Akwugo Emejulu joined the Department of Sociology at the University of Warwick in February 2017 as Professor of Sociology. Previously, she was Senior Lecturer and the founding Programme Director of the MSc Social Justice and Community Action at the University of Edinburgh.
She has studied and been engaged in grassroots activism/organizing in both the United States and Britain. Akwugo Emejulu completed her PhD as a political sociologist from the University of Strathclyde. Her projects include “Minority Women’s Activism in Tough Times” with Dr. Leah Bassel. Akwugo Emejulu is committed to investigating the social and economic inequalities and specifically how these inequalities interact with diverse intersecting positions of race, ethnicity, and gender.
She has research interests in two main areas: investigating ethnic and gender inequalities in a comparative perspective and exploring expressions of political identity and agency within the micro-politics of community development and community organising. She is currently the co-principal investigator for comparative research project 'Minority Women in Tough Times' which examines minority and migrant women's activism against austerity in France and the United Kingdom.
Aminata Cairo is the Lector of Inclusive Education at the The Hague University of Applied Sciences, a former Policy Officer of Diversity and Inclusion at the University of Leiden, and before that an Associate Professor of Anthropology at Southern Illinois University Edwardsville.
Aminata Cairo is the first Policy Officer of Diversity and Inclusion at the University of Leiden in the Netherlands. Originally from Suriname, she was raised in the Netherlands. Aminata Cairo pursued her higher education in the United States and obtained a Bachelor's Degree in Physical Education with a minor in Psychology from Berea College, and a Master’s Degree in Clinical Psychology from Eastern Kentucky University.
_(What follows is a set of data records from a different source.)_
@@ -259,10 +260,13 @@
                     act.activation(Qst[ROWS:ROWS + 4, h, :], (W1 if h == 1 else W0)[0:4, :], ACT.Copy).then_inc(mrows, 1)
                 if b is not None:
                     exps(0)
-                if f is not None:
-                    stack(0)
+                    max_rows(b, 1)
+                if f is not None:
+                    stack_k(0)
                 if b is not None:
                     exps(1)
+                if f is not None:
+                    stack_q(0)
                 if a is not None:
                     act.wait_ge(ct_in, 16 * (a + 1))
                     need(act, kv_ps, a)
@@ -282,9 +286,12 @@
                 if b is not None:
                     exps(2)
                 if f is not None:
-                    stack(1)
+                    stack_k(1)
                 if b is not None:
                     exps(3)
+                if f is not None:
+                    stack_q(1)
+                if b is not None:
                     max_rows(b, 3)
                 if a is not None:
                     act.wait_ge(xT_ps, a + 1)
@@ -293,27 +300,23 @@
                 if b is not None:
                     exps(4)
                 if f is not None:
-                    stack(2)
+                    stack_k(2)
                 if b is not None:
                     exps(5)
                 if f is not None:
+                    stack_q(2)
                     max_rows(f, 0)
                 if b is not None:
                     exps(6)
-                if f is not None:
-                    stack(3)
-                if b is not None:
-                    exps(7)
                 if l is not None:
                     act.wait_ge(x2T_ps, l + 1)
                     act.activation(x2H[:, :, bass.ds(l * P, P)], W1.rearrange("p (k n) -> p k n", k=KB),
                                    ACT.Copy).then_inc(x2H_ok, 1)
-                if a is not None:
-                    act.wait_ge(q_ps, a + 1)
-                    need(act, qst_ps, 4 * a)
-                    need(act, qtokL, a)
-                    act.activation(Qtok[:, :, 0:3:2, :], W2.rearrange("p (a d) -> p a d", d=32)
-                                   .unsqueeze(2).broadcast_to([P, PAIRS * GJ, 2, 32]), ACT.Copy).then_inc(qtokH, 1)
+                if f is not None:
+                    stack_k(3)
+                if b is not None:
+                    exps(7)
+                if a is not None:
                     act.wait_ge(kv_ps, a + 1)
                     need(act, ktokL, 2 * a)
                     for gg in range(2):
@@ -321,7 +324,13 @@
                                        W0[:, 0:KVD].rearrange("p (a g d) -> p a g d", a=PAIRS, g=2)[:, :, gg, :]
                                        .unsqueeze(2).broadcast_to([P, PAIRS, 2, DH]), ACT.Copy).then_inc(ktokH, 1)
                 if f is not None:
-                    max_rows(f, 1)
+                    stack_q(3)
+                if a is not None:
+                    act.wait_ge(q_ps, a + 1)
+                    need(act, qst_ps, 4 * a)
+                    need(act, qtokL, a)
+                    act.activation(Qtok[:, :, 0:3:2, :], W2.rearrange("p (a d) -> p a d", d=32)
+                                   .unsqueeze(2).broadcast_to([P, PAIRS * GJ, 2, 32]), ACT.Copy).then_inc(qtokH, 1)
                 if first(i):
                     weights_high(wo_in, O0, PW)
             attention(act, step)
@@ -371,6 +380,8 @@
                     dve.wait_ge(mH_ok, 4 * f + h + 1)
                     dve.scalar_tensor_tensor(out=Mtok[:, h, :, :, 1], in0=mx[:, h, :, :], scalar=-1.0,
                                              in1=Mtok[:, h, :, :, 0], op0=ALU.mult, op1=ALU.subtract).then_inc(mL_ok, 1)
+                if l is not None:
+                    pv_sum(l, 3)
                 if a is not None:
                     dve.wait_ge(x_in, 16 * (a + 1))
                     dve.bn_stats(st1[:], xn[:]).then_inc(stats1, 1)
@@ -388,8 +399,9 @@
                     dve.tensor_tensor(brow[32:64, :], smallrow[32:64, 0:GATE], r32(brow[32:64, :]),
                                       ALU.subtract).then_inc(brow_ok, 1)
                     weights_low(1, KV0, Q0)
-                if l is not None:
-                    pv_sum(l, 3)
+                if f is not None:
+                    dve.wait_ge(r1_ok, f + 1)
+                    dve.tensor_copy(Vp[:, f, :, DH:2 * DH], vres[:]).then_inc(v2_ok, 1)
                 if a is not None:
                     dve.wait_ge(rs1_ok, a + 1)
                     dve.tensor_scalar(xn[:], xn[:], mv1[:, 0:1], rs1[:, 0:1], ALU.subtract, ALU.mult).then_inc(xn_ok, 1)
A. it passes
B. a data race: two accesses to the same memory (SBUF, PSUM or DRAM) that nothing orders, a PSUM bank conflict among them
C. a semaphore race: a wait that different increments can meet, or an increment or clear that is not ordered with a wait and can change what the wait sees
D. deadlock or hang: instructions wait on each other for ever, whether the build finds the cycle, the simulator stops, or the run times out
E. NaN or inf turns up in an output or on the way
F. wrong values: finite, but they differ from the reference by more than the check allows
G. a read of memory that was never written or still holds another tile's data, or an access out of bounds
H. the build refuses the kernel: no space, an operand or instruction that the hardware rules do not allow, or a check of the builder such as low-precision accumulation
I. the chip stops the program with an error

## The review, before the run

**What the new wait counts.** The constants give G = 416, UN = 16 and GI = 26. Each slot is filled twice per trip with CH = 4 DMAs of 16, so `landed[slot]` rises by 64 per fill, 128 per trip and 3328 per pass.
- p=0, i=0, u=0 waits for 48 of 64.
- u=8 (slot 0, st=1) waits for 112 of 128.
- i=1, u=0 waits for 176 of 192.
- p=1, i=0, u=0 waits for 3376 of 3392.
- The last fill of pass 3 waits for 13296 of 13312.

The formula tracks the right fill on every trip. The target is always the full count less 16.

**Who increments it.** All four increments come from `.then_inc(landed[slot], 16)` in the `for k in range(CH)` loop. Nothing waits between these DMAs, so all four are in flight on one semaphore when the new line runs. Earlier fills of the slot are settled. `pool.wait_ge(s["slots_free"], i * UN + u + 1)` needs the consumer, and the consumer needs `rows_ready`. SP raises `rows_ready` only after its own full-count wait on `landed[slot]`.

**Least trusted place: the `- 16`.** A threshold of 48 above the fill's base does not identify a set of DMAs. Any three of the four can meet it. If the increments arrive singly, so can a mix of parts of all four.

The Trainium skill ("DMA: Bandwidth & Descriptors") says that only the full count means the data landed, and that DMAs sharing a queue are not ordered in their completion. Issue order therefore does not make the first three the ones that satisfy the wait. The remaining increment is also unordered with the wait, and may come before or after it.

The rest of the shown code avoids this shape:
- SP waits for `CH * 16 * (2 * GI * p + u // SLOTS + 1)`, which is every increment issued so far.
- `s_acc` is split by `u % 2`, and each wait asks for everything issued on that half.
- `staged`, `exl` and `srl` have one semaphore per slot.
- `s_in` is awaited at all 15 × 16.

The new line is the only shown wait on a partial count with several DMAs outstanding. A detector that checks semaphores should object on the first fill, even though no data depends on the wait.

After working several years as a therapist in community mental health she returned to the University of Kentucky to pursue a second Master’s and Ph.D. Degree in Medical Anthropology with a special interest in Mental Health and Culture.
Jack Halberstam is Professor of Gender Studies and English at Columbia University. Halberstam is the author of five books including: Skin Shows: Gothic Horror and the Technology of Monsters (Duke UP, 1995), Female Masculinity (Duke UP, 1998), In A Queer Time and Place (NYU Press, 2005), The Queer Art of Failure (Duke UP, 2011) and Gaga Feminism: Sex, Gender, and the End of Normal (Beacon Press, 2012) and has written articles that have appeared in numerous journals, magazines and collections. Halberstam has co-edited a number of anthologies including Posthuman Bodies with Ira Livingston (Indiana University Press, 1995) and a special issue of Social Text with Jose Munoz and David Eng titled “What’s Queer About Queer Studies Now?” Jack is a popular speaker and gives lectures around the country and internationally every year. Lecture topics include: queer failure, sex and media, subcultures, visual culture, gender variance, popular film, animation. Halberstam is currently working on several projects including a book titled WILD THING on queer anarchy, performance and protest culture, the visual representation of anarchy and the intersections between animality, the human and the environment.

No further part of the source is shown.